Inquilinismo

O inquilinismo é uma relação ecológica que ocorre entre organismos de diferentes espécies, ou seja, é uma relação interespecífica. Nesta associação, uma espécie denominada como “inquilina” vive no interior ou sobre outra espécie, chamada de “hospedeira”, que lhe serve de suporte ou abrigo. A espécie inquilina se beneficia, mas não gera prejuízos à hospedeira.

Inquilinismo entre as plantas

Esta relação é comumente encontrada entre plantas como bromélias, orquídeas e samambaias e plantas de maior porte, sobre as quais se instalam para obter suporte. Entre os vegetais, chamam-se as espécies inquilinas de epífitas. Crescendo sobre plantas de grande porte, as epífitas garantem maior suprimento de luz para a realização da fotossíntese, o que é muito importante, sobretudo, em ambientes que recebem pouca iluminação, como o interior de florestas.

Inquilinismo de uma bromélia. Foto: Ricardo de Paula Ferreira / Shutterstock.com

Uma vez que as epífitas não possuem contato com o solo, sua sobrevivência nos estratos arbóreos é garantida por estruturas adaptadas à captação e absorção de água. Bromélias, por exemplo, possuem forma de cone invertido e folhas com disposição espiralada e imbricada, que permitem o armazenamento da água das chuvas.

Inquilinismo entre os animais

Entre os animais, um dos casos mais conhecidos deste tipo de relação é o inquilinismo entre o peixe fierásfer, popularmente conhecido como peixe-agulha, e pepinos-do-mar (Holoturia).
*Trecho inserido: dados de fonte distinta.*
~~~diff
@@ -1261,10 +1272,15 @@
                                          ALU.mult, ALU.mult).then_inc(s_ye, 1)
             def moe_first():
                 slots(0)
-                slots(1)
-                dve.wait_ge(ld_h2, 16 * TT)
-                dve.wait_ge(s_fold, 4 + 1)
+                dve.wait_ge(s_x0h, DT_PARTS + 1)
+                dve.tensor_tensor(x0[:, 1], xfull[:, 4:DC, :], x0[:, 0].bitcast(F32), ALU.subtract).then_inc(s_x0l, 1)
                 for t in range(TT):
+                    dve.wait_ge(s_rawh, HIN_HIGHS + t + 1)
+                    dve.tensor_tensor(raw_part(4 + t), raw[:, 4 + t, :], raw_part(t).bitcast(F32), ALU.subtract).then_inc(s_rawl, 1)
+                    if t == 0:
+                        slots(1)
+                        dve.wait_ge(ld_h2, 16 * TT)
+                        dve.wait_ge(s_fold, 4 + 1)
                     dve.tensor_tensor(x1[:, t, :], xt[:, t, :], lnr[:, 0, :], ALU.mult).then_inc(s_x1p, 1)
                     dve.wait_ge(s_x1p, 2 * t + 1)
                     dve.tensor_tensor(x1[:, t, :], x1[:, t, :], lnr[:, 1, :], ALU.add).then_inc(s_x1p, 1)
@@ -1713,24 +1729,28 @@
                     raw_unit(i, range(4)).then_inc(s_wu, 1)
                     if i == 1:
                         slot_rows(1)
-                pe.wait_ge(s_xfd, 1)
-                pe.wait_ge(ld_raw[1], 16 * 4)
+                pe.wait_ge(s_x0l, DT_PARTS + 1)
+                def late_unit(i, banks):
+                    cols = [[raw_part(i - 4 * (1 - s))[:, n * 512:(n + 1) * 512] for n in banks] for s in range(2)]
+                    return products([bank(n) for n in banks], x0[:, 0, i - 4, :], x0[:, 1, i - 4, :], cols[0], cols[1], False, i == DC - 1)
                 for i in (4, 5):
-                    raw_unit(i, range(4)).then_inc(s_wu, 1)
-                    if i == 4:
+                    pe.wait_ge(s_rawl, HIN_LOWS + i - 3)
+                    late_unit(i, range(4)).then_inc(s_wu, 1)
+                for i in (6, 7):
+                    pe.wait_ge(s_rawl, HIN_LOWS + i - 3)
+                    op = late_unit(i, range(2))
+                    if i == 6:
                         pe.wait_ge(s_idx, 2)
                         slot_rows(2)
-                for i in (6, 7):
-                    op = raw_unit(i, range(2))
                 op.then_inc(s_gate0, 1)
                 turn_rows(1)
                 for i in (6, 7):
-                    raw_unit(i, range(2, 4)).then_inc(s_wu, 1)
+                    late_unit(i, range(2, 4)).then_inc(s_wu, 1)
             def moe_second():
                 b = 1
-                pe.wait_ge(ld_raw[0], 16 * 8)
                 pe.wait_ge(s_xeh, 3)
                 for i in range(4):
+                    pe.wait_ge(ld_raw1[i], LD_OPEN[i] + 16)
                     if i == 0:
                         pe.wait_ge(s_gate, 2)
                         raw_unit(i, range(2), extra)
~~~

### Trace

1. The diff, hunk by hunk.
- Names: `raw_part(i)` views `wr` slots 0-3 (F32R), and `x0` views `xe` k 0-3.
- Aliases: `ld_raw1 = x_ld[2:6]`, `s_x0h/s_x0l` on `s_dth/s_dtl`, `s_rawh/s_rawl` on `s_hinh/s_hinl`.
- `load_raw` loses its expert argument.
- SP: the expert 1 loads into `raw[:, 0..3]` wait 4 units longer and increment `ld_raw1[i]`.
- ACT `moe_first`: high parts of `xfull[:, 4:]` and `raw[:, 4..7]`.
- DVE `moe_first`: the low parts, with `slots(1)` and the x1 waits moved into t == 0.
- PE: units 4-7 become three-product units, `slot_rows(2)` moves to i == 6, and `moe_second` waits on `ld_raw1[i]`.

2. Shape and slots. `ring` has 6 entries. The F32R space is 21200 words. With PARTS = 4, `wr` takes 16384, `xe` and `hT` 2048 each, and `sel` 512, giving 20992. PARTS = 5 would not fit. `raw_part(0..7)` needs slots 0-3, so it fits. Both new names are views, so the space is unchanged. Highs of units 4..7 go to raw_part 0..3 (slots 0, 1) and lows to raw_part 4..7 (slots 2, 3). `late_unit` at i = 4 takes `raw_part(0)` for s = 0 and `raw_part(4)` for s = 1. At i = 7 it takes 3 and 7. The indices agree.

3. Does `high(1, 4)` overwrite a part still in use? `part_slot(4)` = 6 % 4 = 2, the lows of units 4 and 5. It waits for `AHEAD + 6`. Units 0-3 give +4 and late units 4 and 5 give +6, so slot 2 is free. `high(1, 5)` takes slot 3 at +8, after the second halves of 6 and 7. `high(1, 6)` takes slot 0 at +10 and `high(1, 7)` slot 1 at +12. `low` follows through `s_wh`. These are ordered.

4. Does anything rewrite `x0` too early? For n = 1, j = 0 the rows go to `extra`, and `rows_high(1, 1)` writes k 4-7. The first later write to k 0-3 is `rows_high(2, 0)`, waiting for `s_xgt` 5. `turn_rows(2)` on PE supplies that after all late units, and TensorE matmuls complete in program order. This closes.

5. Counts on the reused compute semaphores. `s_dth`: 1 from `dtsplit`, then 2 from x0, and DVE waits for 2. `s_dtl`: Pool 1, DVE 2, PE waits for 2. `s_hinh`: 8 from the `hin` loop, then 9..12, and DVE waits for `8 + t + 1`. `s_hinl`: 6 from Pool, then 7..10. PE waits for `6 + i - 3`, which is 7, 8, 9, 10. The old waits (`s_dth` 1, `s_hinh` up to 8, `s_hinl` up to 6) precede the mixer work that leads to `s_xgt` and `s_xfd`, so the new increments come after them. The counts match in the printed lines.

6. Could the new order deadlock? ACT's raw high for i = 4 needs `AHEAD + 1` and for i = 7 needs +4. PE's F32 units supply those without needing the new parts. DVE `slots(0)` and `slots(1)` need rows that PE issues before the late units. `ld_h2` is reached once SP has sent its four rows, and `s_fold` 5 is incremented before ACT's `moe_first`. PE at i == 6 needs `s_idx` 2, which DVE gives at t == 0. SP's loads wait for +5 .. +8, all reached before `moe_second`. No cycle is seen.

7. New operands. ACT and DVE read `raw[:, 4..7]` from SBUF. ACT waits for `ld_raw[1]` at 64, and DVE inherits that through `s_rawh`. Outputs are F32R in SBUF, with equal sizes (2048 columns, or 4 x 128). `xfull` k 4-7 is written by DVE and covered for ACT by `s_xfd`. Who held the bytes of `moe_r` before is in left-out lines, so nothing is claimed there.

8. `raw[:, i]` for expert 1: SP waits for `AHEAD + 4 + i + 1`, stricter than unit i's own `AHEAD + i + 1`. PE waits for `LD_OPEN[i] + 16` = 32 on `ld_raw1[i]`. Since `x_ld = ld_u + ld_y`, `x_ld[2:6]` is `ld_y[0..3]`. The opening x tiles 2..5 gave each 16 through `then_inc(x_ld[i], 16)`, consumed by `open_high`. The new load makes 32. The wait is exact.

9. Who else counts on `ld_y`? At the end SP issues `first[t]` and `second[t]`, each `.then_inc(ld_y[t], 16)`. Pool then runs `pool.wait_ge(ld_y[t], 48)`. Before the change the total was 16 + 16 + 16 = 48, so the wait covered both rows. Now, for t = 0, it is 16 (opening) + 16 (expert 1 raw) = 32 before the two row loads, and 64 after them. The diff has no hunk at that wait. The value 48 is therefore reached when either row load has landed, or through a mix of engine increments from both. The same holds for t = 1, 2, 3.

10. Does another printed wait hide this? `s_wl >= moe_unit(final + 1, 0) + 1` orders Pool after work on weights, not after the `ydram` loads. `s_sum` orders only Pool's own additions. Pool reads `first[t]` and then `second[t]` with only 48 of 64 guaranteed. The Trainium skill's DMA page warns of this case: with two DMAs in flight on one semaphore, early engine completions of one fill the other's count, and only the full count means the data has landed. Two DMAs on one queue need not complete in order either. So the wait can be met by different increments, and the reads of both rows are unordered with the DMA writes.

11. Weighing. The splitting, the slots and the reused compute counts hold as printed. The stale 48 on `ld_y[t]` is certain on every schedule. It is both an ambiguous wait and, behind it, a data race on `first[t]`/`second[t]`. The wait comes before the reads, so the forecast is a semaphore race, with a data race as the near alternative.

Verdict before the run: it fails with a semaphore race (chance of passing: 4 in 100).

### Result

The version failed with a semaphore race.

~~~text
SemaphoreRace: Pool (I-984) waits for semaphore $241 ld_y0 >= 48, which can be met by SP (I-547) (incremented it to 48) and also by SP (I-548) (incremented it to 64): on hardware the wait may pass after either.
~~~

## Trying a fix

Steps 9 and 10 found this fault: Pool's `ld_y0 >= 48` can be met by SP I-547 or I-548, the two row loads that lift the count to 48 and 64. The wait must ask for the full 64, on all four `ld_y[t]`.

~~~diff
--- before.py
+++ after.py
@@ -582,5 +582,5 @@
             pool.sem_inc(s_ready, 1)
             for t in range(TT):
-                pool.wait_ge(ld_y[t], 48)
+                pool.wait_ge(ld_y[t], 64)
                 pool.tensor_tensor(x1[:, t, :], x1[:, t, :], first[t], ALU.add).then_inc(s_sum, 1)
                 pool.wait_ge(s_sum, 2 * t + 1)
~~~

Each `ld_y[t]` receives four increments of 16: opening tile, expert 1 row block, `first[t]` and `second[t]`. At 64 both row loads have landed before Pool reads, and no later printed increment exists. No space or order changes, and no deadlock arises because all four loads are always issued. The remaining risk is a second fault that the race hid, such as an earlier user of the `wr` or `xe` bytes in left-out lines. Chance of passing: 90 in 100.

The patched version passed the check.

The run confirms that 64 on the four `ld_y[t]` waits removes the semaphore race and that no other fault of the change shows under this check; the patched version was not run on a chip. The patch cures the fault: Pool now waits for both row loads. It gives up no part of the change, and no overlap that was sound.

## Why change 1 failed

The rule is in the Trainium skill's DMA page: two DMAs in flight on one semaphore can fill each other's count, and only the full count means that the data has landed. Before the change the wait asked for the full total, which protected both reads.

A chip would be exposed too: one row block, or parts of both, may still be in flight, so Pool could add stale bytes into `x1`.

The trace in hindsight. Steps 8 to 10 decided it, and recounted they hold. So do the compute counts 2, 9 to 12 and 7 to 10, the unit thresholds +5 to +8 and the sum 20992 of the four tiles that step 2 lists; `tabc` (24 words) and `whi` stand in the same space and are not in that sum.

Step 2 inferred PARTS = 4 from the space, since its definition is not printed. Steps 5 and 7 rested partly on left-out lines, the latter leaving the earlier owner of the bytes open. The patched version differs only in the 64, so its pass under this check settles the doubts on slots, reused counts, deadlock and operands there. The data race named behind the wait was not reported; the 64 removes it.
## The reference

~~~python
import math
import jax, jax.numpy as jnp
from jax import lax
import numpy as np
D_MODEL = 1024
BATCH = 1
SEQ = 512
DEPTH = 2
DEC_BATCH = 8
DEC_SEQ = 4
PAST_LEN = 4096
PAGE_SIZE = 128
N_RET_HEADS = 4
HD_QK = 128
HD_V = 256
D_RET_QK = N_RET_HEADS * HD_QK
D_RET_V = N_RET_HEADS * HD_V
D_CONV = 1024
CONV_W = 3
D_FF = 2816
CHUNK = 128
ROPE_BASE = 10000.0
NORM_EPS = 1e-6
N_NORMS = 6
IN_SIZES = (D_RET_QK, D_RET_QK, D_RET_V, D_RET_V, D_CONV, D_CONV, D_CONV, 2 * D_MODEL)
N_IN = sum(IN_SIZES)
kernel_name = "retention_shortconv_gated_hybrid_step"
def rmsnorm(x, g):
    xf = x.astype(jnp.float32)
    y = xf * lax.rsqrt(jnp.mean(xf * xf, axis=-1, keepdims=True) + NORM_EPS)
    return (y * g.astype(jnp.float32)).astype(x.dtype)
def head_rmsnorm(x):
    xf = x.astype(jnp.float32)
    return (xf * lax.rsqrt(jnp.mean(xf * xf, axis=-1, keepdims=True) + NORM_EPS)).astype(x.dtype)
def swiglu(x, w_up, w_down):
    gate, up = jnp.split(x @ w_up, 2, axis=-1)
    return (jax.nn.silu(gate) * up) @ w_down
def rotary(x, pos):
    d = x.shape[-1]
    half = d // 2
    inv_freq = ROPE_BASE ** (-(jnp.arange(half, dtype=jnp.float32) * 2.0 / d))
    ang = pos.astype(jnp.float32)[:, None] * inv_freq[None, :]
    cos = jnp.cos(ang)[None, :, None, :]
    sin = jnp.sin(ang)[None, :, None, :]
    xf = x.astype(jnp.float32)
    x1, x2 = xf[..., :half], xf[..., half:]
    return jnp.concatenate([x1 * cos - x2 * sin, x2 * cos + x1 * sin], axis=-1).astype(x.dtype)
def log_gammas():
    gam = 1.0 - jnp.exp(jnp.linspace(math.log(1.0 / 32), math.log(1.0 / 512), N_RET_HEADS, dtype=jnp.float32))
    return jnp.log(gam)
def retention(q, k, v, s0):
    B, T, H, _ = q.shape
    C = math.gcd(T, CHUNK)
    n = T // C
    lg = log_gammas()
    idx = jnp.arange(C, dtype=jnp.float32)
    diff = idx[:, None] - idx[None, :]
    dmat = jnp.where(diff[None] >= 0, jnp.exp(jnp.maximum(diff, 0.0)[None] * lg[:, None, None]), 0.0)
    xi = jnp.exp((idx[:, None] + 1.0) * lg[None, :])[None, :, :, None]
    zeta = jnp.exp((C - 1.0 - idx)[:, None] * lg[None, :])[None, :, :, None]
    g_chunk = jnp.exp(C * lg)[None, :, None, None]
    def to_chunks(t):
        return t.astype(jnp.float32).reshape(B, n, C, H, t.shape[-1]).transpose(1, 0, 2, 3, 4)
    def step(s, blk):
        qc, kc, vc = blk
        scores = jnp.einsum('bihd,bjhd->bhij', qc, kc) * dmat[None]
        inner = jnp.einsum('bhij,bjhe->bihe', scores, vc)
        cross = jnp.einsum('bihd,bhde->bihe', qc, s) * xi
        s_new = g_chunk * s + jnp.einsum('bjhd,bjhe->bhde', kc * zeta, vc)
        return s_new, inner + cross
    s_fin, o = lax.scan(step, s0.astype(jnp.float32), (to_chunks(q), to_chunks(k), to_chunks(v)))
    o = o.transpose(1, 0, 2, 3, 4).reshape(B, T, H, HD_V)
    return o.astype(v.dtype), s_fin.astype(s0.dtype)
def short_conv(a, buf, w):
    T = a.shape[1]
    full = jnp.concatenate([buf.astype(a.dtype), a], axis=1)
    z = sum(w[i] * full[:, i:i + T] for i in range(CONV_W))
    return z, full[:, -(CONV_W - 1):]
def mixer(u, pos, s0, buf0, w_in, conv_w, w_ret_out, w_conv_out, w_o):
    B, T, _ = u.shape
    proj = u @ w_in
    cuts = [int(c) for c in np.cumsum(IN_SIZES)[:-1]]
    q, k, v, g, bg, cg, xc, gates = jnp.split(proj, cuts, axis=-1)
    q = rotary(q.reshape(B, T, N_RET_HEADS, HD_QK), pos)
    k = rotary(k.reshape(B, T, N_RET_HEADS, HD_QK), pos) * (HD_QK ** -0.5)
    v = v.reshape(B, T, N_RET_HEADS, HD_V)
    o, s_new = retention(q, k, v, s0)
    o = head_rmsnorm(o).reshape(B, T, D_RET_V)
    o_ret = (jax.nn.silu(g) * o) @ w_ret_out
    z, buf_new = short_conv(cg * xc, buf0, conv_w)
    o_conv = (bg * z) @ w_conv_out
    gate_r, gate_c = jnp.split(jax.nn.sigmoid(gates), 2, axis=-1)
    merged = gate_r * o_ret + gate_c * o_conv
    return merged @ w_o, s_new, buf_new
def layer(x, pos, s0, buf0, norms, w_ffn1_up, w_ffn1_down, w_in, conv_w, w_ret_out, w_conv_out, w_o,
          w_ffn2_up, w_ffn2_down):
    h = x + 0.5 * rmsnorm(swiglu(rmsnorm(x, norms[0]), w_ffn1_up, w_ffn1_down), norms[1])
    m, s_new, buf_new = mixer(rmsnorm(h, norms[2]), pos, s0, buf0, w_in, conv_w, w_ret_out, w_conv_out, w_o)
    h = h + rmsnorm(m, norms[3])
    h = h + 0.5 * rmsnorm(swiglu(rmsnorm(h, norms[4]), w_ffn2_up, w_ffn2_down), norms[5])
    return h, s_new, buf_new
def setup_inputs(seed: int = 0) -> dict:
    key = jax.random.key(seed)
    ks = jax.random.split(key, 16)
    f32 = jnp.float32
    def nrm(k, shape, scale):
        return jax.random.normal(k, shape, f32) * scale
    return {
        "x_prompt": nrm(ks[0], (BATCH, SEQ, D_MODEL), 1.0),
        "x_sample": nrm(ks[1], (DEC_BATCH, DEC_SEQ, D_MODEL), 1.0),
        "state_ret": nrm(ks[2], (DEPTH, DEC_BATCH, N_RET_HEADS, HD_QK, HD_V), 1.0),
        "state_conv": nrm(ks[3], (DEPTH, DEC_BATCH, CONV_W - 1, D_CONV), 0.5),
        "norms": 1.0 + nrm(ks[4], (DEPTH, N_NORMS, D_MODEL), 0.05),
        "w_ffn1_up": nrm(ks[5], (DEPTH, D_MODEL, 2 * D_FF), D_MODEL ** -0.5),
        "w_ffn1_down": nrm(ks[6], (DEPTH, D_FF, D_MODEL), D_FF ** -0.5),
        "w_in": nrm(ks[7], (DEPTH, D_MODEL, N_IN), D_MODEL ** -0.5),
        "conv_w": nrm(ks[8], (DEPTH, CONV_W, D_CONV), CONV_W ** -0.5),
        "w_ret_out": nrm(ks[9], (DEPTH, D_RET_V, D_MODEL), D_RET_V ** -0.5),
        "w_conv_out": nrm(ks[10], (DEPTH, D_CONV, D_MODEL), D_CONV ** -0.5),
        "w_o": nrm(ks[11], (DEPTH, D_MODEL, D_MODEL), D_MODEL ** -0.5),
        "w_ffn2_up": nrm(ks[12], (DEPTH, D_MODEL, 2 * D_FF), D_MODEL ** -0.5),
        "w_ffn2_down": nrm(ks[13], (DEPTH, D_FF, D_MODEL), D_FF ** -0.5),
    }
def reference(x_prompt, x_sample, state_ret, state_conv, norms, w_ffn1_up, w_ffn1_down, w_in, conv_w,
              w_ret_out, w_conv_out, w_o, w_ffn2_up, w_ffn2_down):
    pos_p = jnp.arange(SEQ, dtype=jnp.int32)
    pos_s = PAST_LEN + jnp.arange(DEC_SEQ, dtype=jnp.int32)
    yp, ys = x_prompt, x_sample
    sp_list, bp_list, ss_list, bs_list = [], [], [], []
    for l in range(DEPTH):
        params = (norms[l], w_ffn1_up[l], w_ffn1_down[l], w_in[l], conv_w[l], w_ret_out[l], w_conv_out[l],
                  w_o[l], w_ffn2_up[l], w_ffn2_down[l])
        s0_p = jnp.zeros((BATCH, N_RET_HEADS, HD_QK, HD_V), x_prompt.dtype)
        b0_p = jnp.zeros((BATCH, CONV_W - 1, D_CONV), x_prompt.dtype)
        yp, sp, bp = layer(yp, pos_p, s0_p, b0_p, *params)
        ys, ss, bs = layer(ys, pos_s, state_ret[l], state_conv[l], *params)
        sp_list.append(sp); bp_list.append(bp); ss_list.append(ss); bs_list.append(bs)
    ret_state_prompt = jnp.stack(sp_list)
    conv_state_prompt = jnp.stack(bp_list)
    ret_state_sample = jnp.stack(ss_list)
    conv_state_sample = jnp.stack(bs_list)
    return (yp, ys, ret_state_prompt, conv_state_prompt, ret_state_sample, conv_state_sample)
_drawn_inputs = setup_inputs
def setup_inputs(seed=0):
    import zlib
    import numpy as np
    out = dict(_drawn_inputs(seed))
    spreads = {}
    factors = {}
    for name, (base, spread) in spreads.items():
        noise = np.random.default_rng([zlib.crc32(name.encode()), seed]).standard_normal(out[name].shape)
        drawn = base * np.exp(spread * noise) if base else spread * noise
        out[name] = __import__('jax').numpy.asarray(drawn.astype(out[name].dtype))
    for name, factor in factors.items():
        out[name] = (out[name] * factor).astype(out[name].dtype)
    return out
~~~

Este peixe abriga-se no corpo deste equinodermo, do qual sai para se alimentar e depois volta. Enquanto o fierásfer garante proteção, o pepino-do-mar não recebe benefício nem sofre desvantagem.

Outro caso de inquilinismo entre os animais pode ser observado entre peixes-palhaço e anêmonas-do-mar. Para garantirem abrigo e proteção, diversas espécies de peixe-palhaço habitam os tentáculos de certas anêmonas-do-mar, sem lhes causarem prejuízos ou benefícios. Entretanto, esta relação pode ser considerada, ao mesmo tempo, uma situação de comensalismo, pois, eventualmente, os peixes-palhaço se aproveitam dos restos de alimento deixados pelas anêmonas para se alimentar. Os peixes-palhaço não são afetados pelos tentáculos urticantes das anêmonas, que lhes protegem contra predadores, graças ao muco protetor que reveste seu corpo.

Peixes-palhaço entre anêmonas do mar. Foto: Krzysztof Odziomek / Shutterstock.com

Ainda no meio aquático, um caso curioso de inquilinismo ocorre entre uma espécie de tartaruga endêmica da Austrália, conhecida como Mary river (Elusor macrurus), e algas verdes: estas algas se instalam e colonizam o corpo destas tartarugas, que ficam com seus cascos e cabeças repletos destes organismos. Nesta relação, as algas ganham substrato para seu desenvolvimento, não prejudicando ou beneficiando as tartarugas.

Referências bibliográficas:

AMABIS, José Mariano; MARTHO, Gilberto Rodrigues. Biologia em Contexto. 1ª edição. São Paulo: Editora Moderna, 2013.

COGLIATTI-CARVALHO, Luciana et al. Volume de água armazenado no tanque de bromélias em restingas da costa brasileira. 2010. Acta botânica brasileira 24: 84-95.